Zing Forum

Reading

Heterogeneous Computing Accelerates Large Model Inference: GPU-FPGA Collaborative Optimization of Memory Processing Pipeline

This article introduces an innovative method to accelerate large language model (LLM) inference using a GPU-FPGA heterogeneous system. It offloads sparse, irregular, and memory-intensive memory processing operations to FPGAs while retaining compute-intensive operations on GPUs, achieving a 1.04x to 2.2x performance improvement and a 1.11x to 4.7x reduction in energy consumption.

异构计算GPU-FPGA协同大模型推理加速内存处理优化稀疏注意力能效优化
Published 2026-03-31 05:03Recent activity 2026-04-01 10:17Estimated read 5 min
Heterogeneous Computing Accelerates Large Model Inference: GPU-FPGA Collaborative Optimization of Memory Processing Pipeline
1

Section 01

[Main Floor] Introduction to Heterogeneous Computing Accelerating Large Model Inference: GPU-FPGA Collaborative Optimization of Memory Processing Pipeline

This article proposes an innovative method to accelerate large language model (LLM) inference using a GPU-FPGA heterogeneous system. It offloads sparse, irregular, and memory-intensive memory processing operations to FPGAs while retaining compute-intensive operations on GPUs, achieving a 1.04x to 2.2x performance improvement and a 1.11x to 4.7x reduction in energy consumption. The core goal is to solve the memory bottleneck in large model inference, providing new ideas for efficient AI infrastructure.

2

Section 02

Background: Memory Bottleneck in Large Model Inference

With the improvement of large language model (LLM) capabilities and the growing demand for long context processing, technologies like sparse attention and RAG bring computational overhead.

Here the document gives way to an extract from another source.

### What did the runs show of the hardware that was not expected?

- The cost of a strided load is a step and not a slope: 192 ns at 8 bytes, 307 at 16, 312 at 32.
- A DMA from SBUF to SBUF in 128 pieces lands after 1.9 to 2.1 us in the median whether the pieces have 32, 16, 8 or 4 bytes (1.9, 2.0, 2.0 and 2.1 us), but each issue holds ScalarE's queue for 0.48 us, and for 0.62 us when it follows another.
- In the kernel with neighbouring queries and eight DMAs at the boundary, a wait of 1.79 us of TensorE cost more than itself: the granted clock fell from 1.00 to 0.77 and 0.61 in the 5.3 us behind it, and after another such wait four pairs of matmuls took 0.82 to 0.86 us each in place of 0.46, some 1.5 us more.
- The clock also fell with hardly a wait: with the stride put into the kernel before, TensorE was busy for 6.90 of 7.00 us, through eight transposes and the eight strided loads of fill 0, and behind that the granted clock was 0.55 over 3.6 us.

Studies show that memory processing overhead accounts for 22% to 97% of modern LLM inference, becoming a key bottleneck. Traditional GPUs excel at regular, compute-intensive tensor operations but are inefficient at sparse, irregular, memory-intensive operations, inspiring the exploration of flexible heterogeneous architectures.

3

Section 03

Method Framework: Four-Step Memory Processing Pipeline and Heterogeneous Design Philosophy

The research unifies LLM optimization techniques into a four-step memory processing framework: 1. Prepare memory (organize preprocessed context); 2. Calculate relevance (evaluate the relevance between memory and queries); 3. Retrieve (obtain the most relevant memory); 4. Apply to inference (integrate results into generation). Core insight: Memory processing operations have sparse, memory-intensive, and control-intensive characteristics, making them suitable for FPGAs; GPUs are suitable for dense computations like regular matrix multiplication. Therefore, memory processing is offloaded to FPGAs, while GPUs retain core Transformer computations.

4

Section 04

System Implementation: AMD MI210 + Alveo U55C Heterogeneous Architecture

The team implemented the architecture on AMD MI210 GPUs and Alveo U55C FPGAs: The FPGA side handles sparse attention indexing, Top-K retrieval, memory compression/decompression, etc.; the GPU side focuses on dense computations like attention calculation and feed-forward networks; high-speed interconnection enables efficient scheduling of data and tasks, leveraging the FPGA's flexibility and low latency as well as the GPU's parallel computing advantages.

5

Section 05

Experimental Evidence: Dual Improvement in Performance and Energy Efficiency

Multi-scenario evaluations show: Compared to the pure GPU baseline, the heterogeneous system achieves a 1.04x to 2.2x speedup (most significant in sparse attention scenarios); energy consumption is reduced by 1.11x to 4.7x (energy savings are prominent in memory-intensive tasks); all optimizations do not lose model accuracy. The results also hold on NVIDIA A100 GPUs, verifying universality.

6

Section 06

Conclusion and Outlook: Future Directions of Heterogeneous Architectures

This work reveals: 1. General-purpose GPUs struggle to efficiently handle all LLM workloads, so heterogeneous architectures will become mainstream; 2. Future AI accelerators need to be designed closely with algorithm characteristics; 3. Energy efficiency optimization is as important as performance. This direction will influence the design paradigm of heterogeneous hardware and lay the foundation for efficient and sustainable AI infrastructure.